*** Data under study Section Begins ***

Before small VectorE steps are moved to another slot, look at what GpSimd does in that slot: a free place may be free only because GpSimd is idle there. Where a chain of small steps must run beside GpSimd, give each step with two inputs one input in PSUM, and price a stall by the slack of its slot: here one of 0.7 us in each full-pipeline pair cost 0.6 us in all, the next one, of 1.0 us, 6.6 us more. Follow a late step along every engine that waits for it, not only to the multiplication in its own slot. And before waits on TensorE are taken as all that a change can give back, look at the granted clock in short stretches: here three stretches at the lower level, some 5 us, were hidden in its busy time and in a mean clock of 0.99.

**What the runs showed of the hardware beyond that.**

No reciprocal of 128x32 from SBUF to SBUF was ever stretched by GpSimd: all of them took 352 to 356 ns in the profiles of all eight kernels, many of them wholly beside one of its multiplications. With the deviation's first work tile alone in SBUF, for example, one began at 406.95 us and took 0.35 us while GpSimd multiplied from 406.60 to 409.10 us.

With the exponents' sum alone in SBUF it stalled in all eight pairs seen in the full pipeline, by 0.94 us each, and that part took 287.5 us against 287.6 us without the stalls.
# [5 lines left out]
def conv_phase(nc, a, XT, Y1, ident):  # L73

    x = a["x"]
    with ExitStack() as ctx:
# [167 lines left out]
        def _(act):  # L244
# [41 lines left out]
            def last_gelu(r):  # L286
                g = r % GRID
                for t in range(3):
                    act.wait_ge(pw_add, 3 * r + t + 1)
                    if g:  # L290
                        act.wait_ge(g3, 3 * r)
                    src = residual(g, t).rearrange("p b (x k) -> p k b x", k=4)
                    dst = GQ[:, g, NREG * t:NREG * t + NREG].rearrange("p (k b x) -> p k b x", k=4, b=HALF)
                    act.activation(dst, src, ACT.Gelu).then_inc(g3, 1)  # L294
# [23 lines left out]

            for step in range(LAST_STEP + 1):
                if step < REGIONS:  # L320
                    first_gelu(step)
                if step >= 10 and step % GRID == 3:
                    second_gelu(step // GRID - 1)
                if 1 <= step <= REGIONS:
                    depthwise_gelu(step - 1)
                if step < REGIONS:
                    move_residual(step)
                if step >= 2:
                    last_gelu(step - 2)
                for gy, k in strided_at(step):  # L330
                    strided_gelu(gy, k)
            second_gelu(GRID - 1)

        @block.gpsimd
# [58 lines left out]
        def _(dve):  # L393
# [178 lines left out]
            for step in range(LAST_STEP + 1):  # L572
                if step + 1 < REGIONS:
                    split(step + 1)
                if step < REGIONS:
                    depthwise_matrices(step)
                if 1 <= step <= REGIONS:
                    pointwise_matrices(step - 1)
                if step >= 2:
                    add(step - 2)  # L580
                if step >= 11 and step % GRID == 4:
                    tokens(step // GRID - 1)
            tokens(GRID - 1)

*** Data under study Section Ends ***

Your goal | Scan the data above for the word "lines", then copy every line that holds it.

Answer below |
# [5 lines left out]
# [167 lines left out]
# [41 lines left out]
# [23 lines left out]
# [58 lines left out]
# [178 lines left out]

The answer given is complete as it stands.